Inflation will be story in real estate in ’22
By: J. David Chapman/January 6, 2022
Every new year, I’m asked to predict the story for the coming year. I hate to pile on, and certainly hate to confirm the obvious, but I must. Inflation will be the story of 2022. Inflation will be the catalyst that creates the next story – the Fed’s attempt to gradually increase interest rates to curb the runaway inflation. Both of these will lead to my main prediction of 2002 – increases in rents for both residential and commercial product.
Residential renters in Oklahoma are likely paying about 9% more now than they did in 2021. It’s difficult to determine because Oklahoma has many small operators and more single-family rentals and fewer multifamily rentals than most states. We get accurate rate reporting from large multifamily operators, but not from mom-and-pop landlords.
This 9% increase is one of the lowest nationally and will certainly increase as landlords, property managers, and owners feel the pressure of inflation to increase rates. Other states are seeing residential rental rates in the neighborhood of a 20% increase.
A local analysis of residential rental product shows a shortage of multifamily product and an adequate number of single-family “rent houses.” We typically have a higher percentage of single-family rental homes than multifamily rentals. This availability of single-family homes has kept home rentals near the lowest price per square foot nationally. With a lack of multifamily product being constructed in Oklahoma, and record occupancy numbers, the rents of single-family homes are likely to increase significantly in 2022. This is music to landlords’ ears as their rents have been low for an extended period.
Inflation in residential rents is tricky because most residential rents are one year in duration. So, renters have a modicum of protection, but not much. The landlord normally has one opportunity per year to raise the tenant’s rent, depending on what they believe market conditions will allow and future costs will dictate.

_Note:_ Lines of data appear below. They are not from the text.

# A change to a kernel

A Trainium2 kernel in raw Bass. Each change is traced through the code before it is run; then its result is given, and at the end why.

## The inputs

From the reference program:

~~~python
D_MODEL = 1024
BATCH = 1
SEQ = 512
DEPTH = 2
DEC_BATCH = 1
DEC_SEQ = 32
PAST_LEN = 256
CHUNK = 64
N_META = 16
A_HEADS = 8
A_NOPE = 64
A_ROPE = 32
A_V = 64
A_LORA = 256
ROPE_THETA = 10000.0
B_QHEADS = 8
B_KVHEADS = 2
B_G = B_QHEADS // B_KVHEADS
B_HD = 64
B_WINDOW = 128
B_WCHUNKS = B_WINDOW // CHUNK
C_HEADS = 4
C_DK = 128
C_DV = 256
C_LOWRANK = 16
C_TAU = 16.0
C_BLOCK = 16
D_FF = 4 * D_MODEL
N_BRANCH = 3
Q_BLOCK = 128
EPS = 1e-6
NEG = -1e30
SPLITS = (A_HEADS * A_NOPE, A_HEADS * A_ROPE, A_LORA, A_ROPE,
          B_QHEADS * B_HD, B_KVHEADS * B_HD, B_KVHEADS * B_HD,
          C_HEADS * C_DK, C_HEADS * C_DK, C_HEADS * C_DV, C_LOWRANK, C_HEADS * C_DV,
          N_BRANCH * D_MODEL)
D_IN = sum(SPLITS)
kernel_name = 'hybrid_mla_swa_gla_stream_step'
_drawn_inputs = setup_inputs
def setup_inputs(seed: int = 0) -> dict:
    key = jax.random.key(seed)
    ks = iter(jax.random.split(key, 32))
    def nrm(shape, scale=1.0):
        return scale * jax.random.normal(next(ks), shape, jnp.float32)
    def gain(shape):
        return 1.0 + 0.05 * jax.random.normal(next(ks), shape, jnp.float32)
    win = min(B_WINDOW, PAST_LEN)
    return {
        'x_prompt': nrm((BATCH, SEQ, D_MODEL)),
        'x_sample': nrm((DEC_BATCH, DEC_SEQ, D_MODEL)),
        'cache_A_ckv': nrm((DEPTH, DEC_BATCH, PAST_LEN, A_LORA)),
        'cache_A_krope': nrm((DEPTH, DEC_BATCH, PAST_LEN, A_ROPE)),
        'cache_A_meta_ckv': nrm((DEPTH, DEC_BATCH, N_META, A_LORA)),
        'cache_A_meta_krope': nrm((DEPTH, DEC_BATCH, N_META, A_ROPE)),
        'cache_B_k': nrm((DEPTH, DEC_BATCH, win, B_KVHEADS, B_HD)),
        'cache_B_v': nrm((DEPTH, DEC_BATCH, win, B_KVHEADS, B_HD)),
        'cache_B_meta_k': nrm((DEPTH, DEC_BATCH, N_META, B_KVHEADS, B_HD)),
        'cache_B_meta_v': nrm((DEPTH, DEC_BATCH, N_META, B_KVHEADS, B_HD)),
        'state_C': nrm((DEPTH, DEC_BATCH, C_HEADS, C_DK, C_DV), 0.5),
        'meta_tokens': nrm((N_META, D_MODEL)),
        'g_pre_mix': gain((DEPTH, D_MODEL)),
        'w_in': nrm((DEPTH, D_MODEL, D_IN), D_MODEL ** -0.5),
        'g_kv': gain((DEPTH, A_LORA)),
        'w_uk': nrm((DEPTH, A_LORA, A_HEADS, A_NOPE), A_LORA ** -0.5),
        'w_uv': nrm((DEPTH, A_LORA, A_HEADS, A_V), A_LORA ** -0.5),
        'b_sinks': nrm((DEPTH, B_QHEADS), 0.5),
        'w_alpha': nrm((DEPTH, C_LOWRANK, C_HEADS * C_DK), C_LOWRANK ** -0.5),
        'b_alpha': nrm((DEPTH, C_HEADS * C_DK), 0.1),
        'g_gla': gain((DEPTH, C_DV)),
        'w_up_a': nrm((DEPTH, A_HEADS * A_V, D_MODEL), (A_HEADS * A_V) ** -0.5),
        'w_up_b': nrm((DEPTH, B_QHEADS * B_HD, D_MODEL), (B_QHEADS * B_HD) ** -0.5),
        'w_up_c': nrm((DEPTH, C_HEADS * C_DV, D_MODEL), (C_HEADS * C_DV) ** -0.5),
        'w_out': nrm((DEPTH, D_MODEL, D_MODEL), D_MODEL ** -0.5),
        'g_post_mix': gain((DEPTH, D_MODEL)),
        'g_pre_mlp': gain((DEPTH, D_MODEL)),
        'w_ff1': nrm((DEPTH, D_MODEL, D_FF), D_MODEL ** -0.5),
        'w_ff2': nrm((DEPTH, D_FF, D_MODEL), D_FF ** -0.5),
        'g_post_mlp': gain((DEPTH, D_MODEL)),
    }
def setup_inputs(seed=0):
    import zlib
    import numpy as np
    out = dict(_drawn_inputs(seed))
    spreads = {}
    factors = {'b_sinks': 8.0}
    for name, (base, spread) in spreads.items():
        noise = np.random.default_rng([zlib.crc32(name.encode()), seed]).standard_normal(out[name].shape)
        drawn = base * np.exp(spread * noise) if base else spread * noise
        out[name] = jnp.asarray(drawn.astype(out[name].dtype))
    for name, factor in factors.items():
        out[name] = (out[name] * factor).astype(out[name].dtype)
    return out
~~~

Commercial real estate is normally a hedge against inflation by offsetting the impact by adjusting rent. Commercial leases usually set rents for a three-year period. If market conditions allow, a more astute landlord will build in an annual increase in rent based on some index, maybe even an index protecting for inflation or cost of living, or it may simply be an arbitrary annual increase negotiated between tenant and landlord.